Шадрин неторопливо встал и тихо ответил:
— Критику приму к сведению.
Такое равнодушие Шадрина к собственной судьбе озадачило Кобзева. Он смотрел на него широко открытыми глазами, словно собираясь выругаться: «Какой же ты дурень! Ведь так сомнут! Слопают в два счета! Нужно отбиваться, когда тебя хватают за горло и душат! А ты!..»
Наседкин облегченно вздохнул и продолжал:
— Итак, товарищи, переходим к результативной части собрания…
— У меня есть слово! — резко бросил с места старший следователь Бардюков.
Он встал и откашлялся.
«Экая дерзость!..» — сквозило во взгляде Наседкина, который осторожно посматривал то на прокурора, то на Бардюкова. Он решал — дать или не дать ему слово.
— Пусть выскажется, — благодушно протянул Богданов.
— Я не согласен с критикой по адресу Шадрина. Как в докладе помощника прокурора, так и в выступлении Николая Гордеевича — явная передержка. Десять лет я работаю следователем в прокуратуре. Через мои руки прошло несколько десятков практикантов-стажеров и более двух десятков молодых следователей. Я должен сказать, что равного Шадрину по способностям и по добросовестному отношению к делу я не встречал. Пусть, конечно, от моих похвал не закружится у Шадрина голова, но я своим долгом, долгом коммуниста считаю заявить партийному собранию, что так с молодыми специалистами работу не ведут. Так не воспитывают! За полгода Шадрин не имеет ни одного замечания. Кроме похвал и поощрений с моей стороны и со стороны прокурора, он ничего не знает. И вдруг… То, что я сегодня услышал, для меня прозвучало сплошной неожиданностью. Я прошу так и записать в протоколе собрания, что критика молодого следователя Шадрина со стороны руководства прокуратуры была необъективной. Бить из-за угла и неожиданно опускать на голову человека дубину — этот порочный метод критиканства и зубодробиловки давно осужден партией. Вот все, что я хотел сказать.

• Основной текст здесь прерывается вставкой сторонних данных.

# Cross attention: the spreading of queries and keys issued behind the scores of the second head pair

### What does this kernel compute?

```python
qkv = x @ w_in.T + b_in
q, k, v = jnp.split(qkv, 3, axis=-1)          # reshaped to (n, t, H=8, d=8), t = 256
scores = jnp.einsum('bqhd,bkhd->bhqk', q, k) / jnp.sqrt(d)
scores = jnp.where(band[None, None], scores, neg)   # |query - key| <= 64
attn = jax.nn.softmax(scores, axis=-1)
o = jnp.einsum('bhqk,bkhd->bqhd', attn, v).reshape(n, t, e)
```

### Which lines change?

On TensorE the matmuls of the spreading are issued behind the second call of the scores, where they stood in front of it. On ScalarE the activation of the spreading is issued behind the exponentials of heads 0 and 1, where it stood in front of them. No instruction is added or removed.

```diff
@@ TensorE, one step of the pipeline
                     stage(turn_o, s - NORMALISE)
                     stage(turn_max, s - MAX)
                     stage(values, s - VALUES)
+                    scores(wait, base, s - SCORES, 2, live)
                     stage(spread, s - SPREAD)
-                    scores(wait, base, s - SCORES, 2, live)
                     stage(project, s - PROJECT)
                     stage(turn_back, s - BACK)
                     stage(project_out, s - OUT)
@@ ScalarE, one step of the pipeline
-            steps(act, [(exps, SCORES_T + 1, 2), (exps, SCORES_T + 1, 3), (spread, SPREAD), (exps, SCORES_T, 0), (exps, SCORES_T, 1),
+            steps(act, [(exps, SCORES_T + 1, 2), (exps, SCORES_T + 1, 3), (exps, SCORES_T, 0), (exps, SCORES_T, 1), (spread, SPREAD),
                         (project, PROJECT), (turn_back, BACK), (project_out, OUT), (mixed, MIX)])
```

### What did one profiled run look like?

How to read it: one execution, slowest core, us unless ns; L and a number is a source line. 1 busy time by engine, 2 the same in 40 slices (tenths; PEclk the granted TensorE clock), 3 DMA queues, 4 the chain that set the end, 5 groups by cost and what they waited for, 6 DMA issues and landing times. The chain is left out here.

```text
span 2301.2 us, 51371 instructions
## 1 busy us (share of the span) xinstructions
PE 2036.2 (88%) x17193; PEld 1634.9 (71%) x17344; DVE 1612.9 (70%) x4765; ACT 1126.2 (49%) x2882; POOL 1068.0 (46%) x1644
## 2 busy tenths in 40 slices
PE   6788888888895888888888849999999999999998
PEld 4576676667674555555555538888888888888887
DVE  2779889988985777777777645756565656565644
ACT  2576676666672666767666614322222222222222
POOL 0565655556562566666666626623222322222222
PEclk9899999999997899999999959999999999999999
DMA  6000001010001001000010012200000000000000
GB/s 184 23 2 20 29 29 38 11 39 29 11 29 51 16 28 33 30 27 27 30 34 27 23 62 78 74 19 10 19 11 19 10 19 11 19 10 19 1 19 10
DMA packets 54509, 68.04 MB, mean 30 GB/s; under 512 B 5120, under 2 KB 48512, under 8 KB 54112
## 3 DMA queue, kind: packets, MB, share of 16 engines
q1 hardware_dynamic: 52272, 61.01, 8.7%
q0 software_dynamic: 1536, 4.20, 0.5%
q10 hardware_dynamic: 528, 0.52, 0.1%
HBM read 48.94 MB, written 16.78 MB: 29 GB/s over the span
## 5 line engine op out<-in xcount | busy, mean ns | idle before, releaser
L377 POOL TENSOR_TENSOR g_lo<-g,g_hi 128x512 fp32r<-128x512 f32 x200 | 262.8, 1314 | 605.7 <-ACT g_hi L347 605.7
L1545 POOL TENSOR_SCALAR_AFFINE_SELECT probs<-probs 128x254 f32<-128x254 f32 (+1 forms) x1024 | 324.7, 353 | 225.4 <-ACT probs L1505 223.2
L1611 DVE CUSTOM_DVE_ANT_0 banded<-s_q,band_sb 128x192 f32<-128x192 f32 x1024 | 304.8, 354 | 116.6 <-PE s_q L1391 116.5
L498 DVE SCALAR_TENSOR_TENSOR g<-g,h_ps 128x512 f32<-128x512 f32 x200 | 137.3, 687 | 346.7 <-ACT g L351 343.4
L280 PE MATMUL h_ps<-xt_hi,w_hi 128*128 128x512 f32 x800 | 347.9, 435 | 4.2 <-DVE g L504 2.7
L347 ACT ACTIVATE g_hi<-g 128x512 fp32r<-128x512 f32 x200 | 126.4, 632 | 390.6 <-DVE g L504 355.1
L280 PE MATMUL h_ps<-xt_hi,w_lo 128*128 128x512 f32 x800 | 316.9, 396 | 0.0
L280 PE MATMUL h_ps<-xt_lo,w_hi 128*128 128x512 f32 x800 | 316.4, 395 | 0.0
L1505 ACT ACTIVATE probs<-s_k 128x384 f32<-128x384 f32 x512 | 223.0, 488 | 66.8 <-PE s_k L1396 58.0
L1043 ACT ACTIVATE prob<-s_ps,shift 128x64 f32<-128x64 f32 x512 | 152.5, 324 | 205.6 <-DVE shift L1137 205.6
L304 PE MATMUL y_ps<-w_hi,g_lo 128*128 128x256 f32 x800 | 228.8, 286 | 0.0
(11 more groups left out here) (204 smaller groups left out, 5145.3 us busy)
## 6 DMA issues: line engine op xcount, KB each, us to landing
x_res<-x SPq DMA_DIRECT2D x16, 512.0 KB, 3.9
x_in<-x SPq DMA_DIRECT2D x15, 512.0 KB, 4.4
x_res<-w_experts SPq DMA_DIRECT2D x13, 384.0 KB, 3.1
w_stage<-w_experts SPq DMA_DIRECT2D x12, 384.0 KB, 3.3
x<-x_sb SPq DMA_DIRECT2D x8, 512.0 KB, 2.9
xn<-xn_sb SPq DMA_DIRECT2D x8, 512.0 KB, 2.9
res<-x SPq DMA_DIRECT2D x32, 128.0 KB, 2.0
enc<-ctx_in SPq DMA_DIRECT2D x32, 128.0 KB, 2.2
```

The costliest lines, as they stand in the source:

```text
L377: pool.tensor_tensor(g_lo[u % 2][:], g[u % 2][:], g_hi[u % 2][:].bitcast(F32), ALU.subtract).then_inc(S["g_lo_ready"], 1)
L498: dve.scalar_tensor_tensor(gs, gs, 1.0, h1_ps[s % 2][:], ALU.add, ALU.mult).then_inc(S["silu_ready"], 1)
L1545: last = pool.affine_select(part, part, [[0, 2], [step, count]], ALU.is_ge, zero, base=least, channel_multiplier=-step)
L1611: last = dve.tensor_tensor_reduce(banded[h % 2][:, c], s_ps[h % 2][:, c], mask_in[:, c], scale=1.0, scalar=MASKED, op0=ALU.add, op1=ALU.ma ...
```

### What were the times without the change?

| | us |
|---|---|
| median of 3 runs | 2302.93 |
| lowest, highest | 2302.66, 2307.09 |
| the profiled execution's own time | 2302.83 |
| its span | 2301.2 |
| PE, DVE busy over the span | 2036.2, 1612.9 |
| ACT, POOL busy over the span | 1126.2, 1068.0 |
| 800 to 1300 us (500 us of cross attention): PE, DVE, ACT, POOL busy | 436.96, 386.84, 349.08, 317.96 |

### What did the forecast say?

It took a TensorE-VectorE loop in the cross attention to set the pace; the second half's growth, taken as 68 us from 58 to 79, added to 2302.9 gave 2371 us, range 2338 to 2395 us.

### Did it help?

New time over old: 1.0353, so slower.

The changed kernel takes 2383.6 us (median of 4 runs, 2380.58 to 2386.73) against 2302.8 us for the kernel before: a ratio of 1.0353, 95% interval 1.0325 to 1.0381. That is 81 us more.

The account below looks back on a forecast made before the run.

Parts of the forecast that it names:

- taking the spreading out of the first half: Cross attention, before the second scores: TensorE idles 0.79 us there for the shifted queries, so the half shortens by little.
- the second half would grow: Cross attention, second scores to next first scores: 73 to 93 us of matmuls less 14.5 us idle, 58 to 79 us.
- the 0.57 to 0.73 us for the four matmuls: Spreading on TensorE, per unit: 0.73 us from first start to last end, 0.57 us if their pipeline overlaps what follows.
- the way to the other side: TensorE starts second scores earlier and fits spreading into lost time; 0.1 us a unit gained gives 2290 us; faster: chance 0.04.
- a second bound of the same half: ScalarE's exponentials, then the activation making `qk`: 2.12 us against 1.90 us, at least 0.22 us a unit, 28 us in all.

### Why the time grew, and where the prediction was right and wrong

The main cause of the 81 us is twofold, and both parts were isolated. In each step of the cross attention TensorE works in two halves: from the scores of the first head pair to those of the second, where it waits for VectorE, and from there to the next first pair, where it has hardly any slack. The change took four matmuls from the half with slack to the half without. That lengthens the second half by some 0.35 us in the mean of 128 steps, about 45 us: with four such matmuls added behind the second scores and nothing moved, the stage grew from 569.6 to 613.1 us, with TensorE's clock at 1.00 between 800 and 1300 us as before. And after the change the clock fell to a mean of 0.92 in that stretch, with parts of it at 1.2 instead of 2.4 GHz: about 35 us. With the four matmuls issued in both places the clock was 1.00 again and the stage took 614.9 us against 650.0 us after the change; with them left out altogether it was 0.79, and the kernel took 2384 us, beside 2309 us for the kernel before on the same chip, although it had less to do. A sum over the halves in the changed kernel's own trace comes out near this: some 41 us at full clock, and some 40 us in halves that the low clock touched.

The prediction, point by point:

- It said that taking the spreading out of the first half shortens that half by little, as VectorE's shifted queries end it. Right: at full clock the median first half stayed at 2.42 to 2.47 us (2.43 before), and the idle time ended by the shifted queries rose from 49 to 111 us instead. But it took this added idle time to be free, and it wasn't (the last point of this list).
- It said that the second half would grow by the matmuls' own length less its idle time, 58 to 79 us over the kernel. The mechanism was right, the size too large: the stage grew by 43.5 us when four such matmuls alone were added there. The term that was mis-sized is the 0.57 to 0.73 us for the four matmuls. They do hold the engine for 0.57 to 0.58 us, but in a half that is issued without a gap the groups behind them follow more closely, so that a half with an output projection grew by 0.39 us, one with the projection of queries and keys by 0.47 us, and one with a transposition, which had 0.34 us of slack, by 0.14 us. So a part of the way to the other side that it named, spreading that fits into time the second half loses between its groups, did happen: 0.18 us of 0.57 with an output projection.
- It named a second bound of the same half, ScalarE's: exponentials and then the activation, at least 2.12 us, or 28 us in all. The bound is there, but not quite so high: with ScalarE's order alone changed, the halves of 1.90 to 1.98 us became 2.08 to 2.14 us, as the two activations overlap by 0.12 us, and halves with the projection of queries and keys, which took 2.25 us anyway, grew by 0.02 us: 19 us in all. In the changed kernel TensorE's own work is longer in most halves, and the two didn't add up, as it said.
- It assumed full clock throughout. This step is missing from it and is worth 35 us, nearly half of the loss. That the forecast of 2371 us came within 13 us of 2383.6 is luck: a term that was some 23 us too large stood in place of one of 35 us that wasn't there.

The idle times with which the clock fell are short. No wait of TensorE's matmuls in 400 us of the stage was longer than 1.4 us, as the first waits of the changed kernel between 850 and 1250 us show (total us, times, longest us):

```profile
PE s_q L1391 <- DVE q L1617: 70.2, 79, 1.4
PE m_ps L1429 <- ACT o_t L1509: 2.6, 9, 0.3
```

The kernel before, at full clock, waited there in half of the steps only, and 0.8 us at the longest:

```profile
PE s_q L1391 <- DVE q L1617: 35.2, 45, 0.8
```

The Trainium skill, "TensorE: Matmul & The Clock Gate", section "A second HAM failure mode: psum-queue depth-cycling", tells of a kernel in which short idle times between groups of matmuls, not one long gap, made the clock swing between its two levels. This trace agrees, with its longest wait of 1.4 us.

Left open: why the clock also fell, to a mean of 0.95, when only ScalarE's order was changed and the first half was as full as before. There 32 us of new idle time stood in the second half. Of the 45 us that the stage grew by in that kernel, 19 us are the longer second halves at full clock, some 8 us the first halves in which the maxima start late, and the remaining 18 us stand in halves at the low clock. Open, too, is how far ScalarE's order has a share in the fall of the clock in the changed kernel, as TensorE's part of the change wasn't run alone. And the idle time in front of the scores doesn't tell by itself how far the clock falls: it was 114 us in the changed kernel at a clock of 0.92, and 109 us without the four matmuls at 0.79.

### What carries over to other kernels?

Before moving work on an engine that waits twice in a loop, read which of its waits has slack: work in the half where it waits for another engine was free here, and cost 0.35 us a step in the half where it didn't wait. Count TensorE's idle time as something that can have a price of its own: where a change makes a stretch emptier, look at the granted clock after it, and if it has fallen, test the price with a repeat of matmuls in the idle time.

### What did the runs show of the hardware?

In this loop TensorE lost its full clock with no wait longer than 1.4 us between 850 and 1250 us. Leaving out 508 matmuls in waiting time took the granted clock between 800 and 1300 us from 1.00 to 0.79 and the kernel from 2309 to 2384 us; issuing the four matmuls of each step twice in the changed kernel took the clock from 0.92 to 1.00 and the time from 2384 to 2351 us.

Атмосфера собрания накалилась. По щекам прокурора поплыли багровые пятна. Однако выступление Бардюкова он выслушал внешне спокойно, даже с каким-то начальственным благодушием.
Варламов вытащил блокнот и что-то торопливо записывал. Авторучка инструктора райкома бегала по листам лихорадочно.
…В резолюции собрания выступления Кобзева и Бардюкова почти не были упомянуты. Они были представлены как частые замечания по адресу Наседкина, выступившего с резкой критикой недостатков.
Кончилось собрание в десятом часу вечера. Инструктор райкома ушел сразу же. Последние минуты он все чаще и чаще посматривал на часы. Перед уходом он подошел к прокурору и Бардюкову, сказал, что у него есть серьезный разговор, который лучше всего перенести на следующий день и вести его не здесь, в прокуратуре, а в райкоме партии.
Варламов остался в кабинете прокурора, когда из него вышли все, кроме Богданова.
В коридоре к Шадрину подошел Кобзев и принялся ругать его за то, что тот отказался от выступления.
— Ведь ты же признал эту пошлую критику! Но это же не критика, а издевательство! Перед райкомом и перед городской прокуратурой тебя представили как лентяя и выскочку. Смотри, до чего договорился Богданов — намекнул насчет судьбы Сысоева. Эх ты, Шадрин, Шадрин, а я-то думал!..
— Ничего, ничего, Леонид. Смеется тот, кто смеется последний. Я еще скажу свое слово, когда накипит. Мне пока еще рано вставать на дыбы. А тебе, за твою поддержку — спасибо. Честно скажу, не ожидал. — Шадрин пожал Кобзеву руку.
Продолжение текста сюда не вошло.